[[ Input for this task, beginning ]]

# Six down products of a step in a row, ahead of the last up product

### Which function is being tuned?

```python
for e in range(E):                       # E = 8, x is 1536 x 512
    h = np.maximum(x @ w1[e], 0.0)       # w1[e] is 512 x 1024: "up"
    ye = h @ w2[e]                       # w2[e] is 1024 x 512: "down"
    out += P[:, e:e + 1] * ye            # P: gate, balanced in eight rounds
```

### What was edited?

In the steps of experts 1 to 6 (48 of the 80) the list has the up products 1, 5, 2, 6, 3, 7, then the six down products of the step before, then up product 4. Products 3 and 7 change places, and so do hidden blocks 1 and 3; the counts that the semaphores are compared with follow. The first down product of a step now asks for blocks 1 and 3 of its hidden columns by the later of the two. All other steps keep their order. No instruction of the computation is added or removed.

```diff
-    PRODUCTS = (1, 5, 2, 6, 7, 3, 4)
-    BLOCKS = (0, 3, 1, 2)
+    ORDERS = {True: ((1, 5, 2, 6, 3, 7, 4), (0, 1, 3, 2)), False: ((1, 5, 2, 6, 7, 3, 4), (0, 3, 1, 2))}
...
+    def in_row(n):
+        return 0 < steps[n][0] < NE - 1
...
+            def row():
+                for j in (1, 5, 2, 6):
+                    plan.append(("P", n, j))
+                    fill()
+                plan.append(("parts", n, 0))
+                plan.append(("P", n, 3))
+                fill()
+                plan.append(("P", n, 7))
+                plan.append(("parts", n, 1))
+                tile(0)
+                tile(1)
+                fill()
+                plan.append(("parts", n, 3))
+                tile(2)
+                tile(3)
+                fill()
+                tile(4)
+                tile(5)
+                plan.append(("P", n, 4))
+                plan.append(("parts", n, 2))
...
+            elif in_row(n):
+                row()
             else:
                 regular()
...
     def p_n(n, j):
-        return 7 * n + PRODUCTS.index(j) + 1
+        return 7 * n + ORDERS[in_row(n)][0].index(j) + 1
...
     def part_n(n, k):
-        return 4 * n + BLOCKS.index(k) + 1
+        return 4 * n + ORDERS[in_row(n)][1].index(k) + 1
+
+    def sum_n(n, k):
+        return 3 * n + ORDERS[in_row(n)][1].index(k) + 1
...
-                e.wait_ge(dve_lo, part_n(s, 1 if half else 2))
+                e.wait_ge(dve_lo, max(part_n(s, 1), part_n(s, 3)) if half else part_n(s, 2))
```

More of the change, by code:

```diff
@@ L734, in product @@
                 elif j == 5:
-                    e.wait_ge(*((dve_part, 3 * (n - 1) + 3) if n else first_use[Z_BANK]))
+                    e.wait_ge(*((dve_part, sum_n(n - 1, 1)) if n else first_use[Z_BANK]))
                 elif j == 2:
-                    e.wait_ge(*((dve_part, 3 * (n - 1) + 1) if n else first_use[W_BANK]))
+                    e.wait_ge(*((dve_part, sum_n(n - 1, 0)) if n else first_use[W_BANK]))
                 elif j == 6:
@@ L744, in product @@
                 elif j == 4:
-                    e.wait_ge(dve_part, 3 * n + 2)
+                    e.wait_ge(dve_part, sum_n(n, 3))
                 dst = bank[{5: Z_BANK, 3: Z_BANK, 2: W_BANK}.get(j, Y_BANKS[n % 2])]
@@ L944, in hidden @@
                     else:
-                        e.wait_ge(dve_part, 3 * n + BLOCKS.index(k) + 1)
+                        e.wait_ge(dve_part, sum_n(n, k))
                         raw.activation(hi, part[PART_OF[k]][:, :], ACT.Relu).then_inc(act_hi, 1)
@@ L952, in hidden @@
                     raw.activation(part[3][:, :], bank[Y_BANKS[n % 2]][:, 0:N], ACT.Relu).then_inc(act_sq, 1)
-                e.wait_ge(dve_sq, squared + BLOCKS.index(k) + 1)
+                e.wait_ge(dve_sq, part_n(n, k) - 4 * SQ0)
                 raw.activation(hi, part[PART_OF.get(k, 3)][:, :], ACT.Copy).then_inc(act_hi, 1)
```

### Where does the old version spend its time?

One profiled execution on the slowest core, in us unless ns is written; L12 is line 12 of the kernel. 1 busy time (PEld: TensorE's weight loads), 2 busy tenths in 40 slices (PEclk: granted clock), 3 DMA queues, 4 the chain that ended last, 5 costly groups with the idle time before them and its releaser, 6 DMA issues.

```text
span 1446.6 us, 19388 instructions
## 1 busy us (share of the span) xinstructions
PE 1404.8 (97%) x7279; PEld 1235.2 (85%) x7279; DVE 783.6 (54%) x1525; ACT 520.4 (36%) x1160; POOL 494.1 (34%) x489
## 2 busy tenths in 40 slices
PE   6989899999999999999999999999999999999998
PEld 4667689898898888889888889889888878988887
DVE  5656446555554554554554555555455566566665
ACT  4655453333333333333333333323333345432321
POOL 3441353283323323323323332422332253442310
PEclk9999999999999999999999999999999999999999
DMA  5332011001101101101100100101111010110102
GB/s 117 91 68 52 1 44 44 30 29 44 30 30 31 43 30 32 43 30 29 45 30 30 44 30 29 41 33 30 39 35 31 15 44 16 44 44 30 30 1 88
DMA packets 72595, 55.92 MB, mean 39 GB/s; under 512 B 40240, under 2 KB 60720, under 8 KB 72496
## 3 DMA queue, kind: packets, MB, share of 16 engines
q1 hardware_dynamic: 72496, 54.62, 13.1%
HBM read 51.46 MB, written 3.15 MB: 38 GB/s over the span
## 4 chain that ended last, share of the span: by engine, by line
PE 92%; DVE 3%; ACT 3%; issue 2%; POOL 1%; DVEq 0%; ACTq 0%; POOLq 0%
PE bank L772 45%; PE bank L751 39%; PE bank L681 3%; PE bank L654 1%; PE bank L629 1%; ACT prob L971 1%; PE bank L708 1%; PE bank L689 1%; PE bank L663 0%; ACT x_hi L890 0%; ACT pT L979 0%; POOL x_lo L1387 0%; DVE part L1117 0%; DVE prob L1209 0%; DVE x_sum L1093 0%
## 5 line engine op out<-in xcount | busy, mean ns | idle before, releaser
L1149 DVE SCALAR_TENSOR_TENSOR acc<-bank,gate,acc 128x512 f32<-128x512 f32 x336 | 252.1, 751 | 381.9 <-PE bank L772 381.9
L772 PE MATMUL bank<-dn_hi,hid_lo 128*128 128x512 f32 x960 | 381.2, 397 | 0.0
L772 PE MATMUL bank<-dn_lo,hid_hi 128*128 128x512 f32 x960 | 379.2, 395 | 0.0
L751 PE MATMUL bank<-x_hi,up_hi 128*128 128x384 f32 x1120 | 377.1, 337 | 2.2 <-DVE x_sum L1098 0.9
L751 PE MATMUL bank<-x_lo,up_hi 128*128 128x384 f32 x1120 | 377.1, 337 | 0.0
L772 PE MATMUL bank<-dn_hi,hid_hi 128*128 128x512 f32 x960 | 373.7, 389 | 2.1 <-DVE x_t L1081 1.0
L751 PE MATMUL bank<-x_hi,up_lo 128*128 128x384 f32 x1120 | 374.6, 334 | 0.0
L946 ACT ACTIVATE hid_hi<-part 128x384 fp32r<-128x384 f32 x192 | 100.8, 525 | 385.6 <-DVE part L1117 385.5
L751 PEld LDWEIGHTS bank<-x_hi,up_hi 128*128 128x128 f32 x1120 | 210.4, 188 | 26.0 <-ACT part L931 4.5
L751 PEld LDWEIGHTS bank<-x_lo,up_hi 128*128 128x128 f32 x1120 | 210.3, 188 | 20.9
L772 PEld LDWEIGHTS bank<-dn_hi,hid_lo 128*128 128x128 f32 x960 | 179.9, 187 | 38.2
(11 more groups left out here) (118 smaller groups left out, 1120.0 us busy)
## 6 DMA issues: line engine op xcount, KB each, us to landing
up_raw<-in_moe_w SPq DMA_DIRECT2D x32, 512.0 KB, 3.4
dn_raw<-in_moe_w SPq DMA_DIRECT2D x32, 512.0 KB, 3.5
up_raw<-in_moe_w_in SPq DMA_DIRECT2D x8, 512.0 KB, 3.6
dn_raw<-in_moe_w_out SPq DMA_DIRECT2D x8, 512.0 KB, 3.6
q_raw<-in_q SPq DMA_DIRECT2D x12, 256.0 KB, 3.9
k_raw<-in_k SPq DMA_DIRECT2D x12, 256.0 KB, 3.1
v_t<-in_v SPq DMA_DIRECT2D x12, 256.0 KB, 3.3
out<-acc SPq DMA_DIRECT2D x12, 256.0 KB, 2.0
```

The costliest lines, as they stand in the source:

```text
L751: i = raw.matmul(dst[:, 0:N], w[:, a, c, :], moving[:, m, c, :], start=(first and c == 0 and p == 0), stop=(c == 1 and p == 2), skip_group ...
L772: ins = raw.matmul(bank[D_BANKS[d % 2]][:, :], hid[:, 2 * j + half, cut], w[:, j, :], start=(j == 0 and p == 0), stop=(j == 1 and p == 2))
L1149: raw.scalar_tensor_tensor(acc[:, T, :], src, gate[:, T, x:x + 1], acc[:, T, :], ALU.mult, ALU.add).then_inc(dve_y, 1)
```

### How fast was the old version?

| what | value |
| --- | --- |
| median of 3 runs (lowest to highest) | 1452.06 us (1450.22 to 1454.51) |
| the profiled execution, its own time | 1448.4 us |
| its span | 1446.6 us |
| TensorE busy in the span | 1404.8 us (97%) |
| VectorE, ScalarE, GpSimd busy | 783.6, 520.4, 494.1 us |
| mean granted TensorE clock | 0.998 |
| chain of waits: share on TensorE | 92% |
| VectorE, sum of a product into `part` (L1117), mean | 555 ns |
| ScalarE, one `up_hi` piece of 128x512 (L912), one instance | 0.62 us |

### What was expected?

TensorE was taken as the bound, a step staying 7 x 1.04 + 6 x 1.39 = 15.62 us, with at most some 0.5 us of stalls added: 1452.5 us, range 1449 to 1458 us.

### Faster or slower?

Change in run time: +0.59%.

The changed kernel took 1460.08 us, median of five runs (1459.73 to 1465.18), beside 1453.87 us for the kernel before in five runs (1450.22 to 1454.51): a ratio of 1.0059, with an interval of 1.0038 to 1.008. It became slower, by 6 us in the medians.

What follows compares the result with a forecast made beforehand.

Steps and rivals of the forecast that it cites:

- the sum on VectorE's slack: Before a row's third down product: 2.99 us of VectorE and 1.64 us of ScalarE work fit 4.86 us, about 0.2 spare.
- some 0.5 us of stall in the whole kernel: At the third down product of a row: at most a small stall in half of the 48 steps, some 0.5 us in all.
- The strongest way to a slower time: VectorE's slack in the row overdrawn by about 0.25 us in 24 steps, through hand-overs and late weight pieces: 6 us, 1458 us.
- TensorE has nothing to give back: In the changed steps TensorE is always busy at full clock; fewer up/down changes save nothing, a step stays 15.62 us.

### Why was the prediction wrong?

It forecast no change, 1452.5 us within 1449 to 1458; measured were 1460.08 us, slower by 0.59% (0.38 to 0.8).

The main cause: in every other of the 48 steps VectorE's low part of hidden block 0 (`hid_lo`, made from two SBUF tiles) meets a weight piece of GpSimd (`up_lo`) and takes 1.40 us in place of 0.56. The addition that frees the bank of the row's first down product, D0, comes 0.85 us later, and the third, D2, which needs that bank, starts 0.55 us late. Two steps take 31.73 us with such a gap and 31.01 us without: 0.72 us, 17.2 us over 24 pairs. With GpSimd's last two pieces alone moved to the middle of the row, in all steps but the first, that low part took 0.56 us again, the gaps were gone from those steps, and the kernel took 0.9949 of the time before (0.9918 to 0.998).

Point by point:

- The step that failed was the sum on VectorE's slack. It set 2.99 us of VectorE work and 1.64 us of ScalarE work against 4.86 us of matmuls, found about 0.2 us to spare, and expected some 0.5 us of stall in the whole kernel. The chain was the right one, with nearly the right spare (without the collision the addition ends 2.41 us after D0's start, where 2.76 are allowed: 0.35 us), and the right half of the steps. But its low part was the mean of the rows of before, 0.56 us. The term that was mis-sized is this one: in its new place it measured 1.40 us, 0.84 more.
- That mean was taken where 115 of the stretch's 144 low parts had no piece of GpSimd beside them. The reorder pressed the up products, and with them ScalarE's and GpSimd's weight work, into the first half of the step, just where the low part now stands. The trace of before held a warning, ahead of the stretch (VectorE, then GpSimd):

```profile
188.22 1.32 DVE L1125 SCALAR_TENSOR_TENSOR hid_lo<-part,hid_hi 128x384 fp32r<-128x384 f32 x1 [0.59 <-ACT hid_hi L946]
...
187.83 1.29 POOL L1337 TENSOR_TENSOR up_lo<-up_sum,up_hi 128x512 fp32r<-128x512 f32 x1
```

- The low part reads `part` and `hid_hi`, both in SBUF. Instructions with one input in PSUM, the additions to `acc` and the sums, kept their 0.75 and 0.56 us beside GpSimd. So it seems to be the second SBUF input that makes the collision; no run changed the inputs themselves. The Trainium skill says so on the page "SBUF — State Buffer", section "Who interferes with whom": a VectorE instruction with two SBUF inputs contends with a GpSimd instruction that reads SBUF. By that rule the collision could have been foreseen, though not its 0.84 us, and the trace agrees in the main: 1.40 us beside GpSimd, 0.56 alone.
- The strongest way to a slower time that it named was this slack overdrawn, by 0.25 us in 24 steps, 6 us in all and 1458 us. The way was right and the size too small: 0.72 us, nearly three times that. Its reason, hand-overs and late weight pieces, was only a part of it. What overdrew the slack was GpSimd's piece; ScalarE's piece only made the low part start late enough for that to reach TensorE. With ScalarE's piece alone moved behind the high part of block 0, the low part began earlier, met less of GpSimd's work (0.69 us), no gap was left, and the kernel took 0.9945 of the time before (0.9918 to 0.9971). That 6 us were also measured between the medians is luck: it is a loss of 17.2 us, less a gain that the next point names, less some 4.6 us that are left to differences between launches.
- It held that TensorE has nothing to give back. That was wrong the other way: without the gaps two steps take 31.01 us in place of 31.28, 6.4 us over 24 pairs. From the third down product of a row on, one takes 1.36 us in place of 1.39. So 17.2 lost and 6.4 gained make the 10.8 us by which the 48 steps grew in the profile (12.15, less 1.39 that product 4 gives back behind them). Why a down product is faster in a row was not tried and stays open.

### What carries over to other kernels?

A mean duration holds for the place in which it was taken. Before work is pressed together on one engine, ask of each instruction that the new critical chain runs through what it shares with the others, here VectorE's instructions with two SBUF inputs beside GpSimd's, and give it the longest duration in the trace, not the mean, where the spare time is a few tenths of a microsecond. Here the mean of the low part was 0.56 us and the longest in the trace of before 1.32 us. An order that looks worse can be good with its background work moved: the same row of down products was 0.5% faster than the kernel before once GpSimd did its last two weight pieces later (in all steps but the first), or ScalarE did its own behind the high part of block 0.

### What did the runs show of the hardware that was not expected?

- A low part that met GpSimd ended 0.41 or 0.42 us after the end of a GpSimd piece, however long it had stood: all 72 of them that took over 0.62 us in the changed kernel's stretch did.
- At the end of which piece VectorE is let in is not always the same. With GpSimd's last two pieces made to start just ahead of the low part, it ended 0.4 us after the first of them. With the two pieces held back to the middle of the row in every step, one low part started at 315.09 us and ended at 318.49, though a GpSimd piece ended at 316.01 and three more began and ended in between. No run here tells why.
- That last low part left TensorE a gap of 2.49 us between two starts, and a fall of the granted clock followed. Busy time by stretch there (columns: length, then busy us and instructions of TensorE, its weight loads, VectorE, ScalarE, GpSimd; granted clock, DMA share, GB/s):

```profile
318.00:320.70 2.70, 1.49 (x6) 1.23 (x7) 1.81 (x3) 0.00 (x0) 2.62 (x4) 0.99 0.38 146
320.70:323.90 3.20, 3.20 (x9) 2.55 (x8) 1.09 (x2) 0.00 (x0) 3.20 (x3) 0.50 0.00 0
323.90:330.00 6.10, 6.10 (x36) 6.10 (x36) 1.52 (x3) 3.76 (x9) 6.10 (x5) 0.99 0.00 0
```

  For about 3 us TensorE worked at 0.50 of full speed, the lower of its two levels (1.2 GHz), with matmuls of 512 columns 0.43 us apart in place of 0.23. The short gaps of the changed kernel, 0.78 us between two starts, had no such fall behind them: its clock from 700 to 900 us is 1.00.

[[ Input for this task, end ]]

◆ **Assignment**
Identify each line in the records above that contains the word "xcount", and copy it out in full.

◆ **Answer box**
## 5 line engine op out<-in xcount | busy, mean ns | idle before, releaser
## 6 DMA issues: line engine op xcount, KB each, us to landing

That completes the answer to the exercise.